# stt_whisper

**Repository Path**: mirrors_nextcloud/stt_whisper

## Basic Information

- **Project Name**: stt_whisper
- **Description**: No description available
- **Primary Language**: Unknown
- **License**: Not specified
- **Default Branch**: main
- **Homepage**: None
- **GVP Project**: No

## Statistics

- **Stars**: 0
- **Forks**: 0
- **Created**: 2023-12-02
- **Last Updated**: 2026-01-25

## Categories & Tags

**Categories**: Uncategorized

**Tags**: None

## README

<!--
SPDX-FileCopyrightText: Marcel Klehr <mklehr@gmx.net>
SPDX-License-Identifier: CC0-1.0
-->

![](https://raw.githubusercontent.com/nextcloud/stt_whisper/main/screenshots/Logo.png)

# Whisper Speech-To-Text
Speech-To-Text provider for Nextcloud running OpenAI Whisper locally on CPU.

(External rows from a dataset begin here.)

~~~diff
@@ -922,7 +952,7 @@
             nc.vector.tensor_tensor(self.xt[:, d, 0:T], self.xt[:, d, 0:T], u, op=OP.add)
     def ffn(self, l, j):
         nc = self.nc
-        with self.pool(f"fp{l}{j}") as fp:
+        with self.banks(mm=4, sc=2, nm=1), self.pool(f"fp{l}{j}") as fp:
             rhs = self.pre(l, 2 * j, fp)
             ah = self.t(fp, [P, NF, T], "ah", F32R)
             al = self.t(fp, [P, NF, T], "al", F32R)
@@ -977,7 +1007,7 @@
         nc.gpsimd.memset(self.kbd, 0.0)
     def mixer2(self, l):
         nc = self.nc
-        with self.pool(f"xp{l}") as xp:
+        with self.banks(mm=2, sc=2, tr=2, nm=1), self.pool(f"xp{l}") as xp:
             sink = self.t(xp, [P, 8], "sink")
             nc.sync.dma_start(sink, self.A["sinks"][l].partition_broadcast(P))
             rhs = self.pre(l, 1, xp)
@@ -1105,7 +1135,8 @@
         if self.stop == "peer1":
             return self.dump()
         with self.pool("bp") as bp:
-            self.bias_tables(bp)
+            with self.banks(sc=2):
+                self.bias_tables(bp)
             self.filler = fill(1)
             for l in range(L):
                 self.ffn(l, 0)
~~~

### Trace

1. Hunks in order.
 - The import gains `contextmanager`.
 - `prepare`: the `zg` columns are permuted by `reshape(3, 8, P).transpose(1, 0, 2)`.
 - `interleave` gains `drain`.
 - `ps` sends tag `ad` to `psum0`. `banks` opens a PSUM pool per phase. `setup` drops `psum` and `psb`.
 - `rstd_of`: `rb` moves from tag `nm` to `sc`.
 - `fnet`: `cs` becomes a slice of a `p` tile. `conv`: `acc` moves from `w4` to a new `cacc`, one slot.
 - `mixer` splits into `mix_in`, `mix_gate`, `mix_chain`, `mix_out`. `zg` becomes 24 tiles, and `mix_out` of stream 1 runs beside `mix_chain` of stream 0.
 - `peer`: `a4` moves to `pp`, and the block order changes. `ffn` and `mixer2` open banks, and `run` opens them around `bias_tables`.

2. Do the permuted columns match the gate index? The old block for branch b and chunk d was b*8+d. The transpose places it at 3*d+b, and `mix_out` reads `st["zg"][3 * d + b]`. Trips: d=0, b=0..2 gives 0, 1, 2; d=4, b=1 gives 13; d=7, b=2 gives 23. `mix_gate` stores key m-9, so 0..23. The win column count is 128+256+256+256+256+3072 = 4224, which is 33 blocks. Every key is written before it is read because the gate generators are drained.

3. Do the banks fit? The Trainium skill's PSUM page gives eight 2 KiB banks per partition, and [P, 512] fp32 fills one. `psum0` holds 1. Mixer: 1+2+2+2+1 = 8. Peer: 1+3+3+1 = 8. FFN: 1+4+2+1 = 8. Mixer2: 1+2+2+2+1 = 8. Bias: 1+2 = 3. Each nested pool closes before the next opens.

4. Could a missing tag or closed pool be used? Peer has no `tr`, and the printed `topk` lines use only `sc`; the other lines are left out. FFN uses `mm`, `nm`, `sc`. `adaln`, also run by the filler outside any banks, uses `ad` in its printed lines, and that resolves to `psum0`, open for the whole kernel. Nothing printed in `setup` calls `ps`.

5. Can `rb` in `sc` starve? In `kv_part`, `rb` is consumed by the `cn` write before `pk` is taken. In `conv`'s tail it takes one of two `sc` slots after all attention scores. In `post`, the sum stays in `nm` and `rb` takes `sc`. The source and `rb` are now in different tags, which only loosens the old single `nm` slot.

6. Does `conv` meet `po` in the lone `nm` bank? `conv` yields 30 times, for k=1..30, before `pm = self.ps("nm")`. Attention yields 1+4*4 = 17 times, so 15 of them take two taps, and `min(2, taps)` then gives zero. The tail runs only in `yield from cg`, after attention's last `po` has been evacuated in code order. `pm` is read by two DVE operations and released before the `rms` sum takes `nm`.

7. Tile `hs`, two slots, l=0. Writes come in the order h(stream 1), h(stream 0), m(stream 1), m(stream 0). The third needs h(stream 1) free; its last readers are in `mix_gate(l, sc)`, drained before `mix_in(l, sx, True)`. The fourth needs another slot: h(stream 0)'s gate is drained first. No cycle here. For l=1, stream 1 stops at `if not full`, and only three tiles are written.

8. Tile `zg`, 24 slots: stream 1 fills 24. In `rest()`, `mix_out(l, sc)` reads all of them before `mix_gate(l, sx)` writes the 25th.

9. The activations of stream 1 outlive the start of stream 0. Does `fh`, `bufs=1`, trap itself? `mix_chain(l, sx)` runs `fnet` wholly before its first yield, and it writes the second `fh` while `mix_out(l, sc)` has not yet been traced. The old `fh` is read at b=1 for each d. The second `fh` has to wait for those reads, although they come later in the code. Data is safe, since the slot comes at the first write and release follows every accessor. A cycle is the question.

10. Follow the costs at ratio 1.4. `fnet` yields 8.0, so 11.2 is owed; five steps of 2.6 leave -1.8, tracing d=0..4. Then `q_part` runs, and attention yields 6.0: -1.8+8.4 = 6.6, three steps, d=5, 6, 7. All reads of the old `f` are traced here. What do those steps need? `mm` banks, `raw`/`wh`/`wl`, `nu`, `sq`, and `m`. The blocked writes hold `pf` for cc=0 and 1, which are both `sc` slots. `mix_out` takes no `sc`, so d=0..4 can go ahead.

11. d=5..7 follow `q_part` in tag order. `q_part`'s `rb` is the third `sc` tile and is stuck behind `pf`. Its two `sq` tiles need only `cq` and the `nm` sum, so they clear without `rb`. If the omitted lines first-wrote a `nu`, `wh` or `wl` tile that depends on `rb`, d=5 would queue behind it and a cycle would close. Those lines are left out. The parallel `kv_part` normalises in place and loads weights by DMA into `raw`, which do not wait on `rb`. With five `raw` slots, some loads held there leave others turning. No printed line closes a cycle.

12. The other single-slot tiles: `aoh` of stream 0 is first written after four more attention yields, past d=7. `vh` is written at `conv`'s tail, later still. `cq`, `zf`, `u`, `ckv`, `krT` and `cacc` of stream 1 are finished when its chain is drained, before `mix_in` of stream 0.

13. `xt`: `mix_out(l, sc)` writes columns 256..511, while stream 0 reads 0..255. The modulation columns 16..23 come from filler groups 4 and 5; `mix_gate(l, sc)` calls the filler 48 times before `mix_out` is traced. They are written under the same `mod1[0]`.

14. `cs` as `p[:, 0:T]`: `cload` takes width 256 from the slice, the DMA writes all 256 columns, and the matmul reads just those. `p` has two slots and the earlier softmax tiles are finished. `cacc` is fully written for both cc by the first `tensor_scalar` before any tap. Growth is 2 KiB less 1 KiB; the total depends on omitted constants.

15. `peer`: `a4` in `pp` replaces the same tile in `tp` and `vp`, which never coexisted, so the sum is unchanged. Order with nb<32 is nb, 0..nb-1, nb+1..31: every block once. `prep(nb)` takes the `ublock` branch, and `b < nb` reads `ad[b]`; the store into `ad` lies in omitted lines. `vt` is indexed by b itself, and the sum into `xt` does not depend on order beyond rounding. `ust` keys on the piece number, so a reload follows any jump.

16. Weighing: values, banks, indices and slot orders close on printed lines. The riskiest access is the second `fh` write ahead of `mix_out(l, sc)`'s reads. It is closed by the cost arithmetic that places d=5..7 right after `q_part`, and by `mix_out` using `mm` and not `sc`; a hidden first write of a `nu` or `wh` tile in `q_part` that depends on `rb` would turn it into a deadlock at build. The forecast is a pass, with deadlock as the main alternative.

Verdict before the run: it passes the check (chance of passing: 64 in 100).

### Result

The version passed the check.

The model runs completely on your machine. No private data leaves your servers.

## Requirements
 * Architecture: x86-64 with AVX support
 * OS: Linux

## Model sizes

* Small: 500MB
* Medium: 1.5Gb
* Large: 3.1GB

## Ethical AI Rating
### Rating: 🟡

Positive:
* the software for training and inference of this model is open source
* the trained model is freely available, and thus can be run on-premises

Negative:
* the training data is not freely available, limiting the ability of external parties to check and correct for bias or optimise the model’s performance and CO2 usage.

Learn more about the Nextcloud Ethical AI Rating [in our blog](https://nextcloud.com/blog/nextcloud-ethical-ai-rating/).

## Install

* Manual install
    * Place this app in **nextcloud/apps/**
* One click install
    * Install from the [Nextcloud Appstore](https://apps.nextcloud.com/apps/stt_whisper)

### Download models

After installing this app you will need to run

    occ stt_whisper:download-models [model-name]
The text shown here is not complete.